*** Opening TASK DATA ***

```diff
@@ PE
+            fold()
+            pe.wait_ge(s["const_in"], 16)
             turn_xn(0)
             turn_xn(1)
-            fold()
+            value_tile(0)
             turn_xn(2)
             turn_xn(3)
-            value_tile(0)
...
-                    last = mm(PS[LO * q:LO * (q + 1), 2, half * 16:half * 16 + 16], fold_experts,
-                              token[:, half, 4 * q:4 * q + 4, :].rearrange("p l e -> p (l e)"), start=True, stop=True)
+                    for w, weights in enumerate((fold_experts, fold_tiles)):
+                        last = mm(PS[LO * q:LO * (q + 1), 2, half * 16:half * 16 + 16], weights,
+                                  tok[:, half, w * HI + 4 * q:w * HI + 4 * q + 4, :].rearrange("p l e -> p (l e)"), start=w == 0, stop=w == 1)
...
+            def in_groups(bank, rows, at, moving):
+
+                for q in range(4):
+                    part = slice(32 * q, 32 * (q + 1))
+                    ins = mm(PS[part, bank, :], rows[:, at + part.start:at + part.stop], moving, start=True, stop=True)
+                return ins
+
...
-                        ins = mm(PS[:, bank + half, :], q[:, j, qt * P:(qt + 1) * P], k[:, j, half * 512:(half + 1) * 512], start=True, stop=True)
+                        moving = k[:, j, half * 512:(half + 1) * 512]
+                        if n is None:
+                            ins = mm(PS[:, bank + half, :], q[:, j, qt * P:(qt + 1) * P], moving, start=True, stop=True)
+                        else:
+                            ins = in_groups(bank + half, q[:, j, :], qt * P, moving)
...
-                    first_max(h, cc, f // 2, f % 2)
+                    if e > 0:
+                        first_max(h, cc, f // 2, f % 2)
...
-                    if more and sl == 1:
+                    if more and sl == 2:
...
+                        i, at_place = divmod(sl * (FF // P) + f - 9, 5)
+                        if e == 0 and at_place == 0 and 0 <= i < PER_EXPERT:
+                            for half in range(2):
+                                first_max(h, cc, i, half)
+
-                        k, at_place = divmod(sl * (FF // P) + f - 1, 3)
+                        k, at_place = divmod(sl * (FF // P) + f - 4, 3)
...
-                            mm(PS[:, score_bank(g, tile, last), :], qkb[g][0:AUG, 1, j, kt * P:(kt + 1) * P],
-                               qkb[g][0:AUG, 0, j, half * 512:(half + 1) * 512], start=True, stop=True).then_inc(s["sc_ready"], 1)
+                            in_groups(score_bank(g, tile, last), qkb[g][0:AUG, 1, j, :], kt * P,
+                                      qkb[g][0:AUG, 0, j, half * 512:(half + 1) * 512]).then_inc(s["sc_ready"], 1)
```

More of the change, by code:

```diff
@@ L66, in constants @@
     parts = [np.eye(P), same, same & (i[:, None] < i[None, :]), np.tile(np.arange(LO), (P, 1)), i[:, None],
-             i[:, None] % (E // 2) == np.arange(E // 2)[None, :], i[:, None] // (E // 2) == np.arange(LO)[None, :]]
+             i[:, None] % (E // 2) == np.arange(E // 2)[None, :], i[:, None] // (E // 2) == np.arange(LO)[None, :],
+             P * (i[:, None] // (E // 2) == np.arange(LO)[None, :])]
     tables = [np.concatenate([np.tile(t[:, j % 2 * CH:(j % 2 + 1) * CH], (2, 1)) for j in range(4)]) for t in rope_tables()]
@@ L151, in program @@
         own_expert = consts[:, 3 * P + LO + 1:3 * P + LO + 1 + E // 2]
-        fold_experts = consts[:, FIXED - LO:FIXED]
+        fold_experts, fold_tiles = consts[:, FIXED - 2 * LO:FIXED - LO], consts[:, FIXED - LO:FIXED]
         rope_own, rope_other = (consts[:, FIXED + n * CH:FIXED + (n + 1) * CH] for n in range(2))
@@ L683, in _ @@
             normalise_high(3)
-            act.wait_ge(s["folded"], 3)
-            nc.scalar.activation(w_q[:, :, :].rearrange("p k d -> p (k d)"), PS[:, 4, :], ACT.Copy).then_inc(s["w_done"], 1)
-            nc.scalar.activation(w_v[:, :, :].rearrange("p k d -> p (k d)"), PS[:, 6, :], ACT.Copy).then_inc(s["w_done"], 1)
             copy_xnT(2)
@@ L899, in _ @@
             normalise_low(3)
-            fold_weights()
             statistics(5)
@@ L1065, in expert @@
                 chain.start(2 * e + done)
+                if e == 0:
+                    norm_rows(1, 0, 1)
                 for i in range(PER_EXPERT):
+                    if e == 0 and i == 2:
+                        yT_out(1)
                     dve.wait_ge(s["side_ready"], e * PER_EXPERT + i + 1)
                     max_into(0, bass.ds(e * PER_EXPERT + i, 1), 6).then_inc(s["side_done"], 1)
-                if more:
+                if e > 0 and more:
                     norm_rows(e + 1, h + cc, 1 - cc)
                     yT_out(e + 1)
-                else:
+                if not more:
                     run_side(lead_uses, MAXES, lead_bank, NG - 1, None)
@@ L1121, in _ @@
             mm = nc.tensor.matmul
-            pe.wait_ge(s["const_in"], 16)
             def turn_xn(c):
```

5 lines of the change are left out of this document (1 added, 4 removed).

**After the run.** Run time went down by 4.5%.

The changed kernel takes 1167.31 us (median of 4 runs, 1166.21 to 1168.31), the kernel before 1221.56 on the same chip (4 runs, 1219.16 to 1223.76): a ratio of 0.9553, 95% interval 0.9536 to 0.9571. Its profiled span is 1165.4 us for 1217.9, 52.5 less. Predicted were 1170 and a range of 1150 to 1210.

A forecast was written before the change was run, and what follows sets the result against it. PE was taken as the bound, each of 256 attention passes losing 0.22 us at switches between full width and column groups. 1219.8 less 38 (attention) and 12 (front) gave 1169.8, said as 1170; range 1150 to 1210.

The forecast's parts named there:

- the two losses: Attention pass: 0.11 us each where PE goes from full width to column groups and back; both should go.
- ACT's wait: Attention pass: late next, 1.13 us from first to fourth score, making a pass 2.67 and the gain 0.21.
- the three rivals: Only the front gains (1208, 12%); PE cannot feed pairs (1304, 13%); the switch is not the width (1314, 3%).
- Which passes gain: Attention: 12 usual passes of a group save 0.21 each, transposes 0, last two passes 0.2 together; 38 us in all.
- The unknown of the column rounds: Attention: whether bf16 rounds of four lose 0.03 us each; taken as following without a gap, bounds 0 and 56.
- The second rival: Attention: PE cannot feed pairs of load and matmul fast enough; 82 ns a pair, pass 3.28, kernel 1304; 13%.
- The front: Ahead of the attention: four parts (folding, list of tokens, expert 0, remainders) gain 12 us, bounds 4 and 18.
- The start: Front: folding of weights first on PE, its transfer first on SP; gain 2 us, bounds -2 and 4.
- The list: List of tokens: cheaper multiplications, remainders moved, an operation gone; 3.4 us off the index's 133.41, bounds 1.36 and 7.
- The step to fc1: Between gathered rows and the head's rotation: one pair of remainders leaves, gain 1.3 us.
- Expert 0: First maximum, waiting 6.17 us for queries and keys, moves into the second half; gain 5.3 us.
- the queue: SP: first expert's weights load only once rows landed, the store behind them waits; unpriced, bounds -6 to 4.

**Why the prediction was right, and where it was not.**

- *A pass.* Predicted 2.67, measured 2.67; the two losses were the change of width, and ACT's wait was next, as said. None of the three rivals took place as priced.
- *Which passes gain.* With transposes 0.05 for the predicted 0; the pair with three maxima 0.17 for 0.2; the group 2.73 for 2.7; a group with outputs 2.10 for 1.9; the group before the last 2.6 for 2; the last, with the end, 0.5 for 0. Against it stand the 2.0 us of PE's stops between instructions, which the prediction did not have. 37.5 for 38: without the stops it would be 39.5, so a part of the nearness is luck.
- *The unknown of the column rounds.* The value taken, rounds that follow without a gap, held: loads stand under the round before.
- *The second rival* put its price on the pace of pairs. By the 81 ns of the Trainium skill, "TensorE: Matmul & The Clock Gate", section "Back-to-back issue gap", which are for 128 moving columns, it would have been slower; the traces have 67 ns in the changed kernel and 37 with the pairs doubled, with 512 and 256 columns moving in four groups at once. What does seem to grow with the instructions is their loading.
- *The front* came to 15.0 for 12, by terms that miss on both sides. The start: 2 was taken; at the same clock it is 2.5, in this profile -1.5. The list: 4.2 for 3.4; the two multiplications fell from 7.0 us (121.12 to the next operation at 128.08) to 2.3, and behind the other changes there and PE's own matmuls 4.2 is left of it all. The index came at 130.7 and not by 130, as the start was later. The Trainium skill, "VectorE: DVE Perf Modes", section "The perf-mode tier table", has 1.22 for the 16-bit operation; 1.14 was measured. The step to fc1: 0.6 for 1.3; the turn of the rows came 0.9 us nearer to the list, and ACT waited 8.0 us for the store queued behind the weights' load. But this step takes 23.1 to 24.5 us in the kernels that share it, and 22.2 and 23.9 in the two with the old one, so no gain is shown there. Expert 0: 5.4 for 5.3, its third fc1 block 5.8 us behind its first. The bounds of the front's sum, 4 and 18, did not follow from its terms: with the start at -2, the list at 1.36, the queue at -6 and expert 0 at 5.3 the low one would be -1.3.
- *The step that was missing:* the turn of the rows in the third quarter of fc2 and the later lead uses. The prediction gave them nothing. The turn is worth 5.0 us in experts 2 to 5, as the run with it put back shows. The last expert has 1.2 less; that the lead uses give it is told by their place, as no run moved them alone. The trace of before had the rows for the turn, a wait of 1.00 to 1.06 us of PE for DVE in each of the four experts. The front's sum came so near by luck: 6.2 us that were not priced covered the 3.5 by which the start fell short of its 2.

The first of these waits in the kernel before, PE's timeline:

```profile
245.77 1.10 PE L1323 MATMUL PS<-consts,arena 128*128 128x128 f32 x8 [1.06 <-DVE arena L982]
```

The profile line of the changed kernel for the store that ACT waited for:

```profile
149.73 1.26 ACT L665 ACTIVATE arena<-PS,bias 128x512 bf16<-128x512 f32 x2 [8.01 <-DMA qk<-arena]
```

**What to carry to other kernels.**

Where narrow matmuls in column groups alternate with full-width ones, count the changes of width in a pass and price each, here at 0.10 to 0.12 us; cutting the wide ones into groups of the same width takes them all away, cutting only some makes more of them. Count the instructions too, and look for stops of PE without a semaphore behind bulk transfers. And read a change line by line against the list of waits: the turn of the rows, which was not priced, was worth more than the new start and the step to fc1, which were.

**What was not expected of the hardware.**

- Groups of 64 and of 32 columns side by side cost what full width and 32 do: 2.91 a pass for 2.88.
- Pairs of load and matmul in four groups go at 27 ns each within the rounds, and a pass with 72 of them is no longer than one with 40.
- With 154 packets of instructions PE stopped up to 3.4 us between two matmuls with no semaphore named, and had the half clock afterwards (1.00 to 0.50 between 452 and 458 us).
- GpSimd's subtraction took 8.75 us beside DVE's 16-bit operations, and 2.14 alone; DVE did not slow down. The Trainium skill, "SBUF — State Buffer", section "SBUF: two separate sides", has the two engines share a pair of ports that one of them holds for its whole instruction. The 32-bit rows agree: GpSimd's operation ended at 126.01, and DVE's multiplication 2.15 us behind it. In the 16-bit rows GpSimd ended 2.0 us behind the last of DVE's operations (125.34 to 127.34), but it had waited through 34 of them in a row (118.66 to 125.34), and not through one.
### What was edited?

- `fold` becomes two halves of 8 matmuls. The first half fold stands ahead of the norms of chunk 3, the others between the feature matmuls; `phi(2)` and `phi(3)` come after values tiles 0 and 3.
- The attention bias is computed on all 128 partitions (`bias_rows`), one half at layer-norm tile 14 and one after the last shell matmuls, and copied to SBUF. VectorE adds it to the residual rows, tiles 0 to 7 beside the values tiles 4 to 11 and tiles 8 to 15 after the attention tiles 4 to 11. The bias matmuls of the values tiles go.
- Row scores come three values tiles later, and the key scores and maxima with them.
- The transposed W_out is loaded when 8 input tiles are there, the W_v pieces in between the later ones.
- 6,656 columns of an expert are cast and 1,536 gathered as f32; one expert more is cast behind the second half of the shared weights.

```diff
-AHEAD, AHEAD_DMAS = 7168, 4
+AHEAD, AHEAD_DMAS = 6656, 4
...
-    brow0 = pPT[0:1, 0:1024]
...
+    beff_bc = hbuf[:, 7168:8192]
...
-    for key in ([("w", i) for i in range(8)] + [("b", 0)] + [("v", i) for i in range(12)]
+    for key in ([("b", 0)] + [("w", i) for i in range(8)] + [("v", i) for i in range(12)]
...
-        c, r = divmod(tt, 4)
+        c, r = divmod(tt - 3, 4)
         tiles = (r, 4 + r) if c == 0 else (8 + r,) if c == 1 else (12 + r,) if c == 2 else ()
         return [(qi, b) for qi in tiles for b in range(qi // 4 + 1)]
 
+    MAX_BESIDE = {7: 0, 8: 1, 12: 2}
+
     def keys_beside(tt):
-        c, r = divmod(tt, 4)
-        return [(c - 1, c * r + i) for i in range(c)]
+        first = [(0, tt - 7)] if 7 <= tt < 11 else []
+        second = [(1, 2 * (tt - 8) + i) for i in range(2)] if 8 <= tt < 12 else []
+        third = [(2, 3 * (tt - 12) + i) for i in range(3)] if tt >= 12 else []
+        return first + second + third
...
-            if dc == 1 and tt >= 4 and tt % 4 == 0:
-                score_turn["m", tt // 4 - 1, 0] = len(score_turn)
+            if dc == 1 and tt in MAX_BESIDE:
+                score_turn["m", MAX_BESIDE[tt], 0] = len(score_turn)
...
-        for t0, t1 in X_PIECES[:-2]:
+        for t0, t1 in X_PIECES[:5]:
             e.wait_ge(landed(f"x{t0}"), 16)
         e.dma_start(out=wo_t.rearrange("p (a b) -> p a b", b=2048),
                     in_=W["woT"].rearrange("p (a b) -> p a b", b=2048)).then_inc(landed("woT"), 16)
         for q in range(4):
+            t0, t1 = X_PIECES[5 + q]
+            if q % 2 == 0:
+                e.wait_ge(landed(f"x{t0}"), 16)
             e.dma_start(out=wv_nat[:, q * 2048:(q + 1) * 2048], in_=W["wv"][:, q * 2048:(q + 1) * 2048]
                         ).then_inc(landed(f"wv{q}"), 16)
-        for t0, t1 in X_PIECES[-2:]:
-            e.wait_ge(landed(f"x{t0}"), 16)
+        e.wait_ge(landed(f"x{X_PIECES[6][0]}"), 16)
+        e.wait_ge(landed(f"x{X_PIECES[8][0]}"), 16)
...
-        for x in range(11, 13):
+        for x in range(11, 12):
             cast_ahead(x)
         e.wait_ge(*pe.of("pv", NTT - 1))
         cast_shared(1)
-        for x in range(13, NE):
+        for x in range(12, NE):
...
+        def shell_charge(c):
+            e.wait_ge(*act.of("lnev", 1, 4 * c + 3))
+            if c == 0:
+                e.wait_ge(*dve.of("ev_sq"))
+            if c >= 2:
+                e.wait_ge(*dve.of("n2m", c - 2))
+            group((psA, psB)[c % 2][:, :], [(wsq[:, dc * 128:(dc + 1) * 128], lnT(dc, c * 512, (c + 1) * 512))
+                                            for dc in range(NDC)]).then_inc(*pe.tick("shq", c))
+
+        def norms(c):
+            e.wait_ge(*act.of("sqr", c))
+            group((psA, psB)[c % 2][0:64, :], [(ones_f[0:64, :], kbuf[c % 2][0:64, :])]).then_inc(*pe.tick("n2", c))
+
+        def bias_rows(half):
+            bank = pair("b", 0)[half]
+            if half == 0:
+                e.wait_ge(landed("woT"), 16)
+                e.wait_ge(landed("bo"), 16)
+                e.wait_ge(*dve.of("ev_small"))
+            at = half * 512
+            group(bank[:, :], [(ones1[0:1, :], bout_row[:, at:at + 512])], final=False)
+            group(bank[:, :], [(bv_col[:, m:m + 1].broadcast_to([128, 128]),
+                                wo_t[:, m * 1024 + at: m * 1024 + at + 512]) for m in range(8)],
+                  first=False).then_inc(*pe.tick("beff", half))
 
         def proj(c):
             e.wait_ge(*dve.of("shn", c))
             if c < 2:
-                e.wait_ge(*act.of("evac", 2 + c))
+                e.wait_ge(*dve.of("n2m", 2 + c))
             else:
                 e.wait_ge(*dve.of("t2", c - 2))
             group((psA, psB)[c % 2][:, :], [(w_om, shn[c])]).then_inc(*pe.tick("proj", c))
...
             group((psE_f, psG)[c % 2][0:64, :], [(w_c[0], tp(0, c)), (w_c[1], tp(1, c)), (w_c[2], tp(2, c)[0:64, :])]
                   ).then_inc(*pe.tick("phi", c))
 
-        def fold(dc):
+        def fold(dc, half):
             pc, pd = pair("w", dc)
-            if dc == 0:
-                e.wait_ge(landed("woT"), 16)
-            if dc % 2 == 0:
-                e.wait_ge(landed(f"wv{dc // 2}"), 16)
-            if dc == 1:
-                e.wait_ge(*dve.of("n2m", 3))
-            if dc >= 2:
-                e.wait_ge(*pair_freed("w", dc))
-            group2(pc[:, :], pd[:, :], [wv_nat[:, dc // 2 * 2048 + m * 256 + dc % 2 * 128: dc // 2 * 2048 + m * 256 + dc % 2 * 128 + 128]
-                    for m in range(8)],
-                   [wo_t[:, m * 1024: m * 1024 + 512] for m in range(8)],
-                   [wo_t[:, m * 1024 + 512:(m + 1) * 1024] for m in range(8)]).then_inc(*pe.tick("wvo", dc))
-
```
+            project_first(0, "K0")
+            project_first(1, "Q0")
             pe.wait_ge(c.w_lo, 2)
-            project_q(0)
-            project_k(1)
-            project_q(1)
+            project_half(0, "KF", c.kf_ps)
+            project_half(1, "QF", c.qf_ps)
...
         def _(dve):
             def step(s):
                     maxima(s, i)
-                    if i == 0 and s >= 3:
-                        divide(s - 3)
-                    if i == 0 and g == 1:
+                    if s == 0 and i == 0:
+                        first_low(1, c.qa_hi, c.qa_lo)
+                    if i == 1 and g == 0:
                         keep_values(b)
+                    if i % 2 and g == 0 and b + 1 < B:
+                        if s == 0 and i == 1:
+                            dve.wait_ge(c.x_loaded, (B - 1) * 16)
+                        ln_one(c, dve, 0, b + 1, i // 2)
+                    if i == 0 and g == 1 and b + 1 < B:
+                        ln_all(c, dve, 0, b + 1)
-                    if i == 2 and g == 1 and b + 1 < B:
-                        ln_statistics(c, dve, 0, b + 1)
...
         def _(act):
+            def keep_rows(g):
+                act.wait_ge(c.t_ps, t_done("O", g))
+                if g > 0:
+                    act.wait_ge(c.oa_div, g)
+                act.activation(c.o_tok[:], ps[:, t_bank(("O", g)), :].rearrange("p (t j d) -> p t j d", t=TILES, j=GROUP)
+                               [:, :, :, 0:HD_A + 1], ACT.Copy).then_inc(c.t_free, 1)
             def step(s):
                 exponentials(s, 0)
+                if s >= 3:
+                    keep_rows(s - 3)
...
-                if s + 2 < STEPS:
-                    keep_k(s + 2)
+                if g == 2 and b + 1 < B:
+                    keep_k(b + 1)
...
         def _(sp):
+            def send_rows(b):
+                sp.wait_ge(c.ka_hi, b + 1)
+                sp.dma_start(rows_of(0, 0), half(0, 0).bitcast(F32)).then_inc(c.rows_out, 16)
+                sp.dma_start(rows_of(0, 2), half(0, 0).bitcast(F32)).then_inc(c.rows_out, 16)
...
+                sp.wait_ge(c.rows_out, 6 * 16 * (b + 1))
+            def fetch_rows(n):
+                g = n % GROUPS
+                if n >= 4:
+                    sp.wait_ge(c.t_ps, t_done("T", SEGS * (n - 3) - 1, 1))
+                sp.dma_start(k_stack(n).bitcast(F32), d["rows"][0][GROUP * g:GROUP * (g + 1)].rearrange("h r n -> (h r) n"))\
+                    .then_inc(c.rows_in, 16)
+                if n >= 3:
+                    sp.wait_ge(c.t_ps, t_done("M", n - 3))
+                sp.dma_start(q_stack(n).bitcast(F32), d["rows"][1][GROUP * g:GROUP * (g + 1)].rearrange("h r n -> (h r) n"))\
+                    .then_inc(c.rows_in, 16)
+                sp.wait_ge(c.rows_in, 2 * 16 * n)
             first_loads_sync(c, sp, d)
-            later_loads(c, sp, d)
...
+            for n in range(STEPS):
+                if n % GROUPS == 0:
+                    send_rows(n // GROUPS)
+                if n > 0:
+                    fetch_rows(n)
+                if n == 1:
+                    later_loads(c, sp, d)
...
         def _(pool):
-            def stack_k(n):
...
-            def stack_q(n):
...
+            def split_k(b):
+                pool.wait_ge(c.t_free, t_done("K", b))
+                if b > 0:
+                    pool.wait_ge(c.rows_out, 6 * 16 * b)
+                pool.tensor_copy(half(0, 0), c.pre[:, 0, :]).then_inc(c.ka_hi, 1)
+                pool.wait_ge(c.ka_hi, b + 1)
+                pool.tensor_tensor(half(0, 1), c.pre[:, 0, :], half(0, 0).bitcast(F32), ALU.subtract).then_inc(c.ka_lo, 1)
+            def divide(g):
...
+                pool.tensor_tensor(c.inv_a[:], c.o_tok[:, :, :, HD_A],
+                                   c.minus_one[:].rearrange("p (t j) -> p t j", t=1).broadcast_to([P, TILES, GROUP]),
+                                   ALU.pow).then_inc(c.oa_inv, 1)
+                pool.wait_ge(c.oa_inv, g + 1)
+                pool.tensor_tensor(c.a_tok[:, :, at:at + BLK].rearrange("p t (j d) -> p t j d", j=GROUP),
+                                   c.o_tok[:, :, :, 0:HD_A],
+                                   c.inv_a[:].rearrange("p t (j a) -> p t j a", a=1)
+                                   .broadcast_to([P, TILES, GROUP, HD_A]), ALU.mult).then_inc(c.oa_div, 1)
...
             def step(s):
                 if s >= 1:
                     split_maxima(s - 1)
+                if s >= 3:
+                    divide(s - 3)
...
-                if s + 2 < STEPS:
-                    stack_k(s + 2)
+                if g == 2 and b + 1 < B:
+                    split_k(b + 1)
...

*** Closing TASK DATA ***

- _EXERCISE_: Find the word "forecast" in the records, and report each line that has it.

- _ANSWER TO THIS EXERCISE_:
A forecast was written before the change was run, and what follows sets the result against it. PE was taken as the bound, each of 256 attention passes losing 0.22 us at switches between full width and column groups. 1219.8 less 38 (attention) and 12 (front) gave 1169.8, said as 1170; range 1150 to 1210.
The forecast's parts named there:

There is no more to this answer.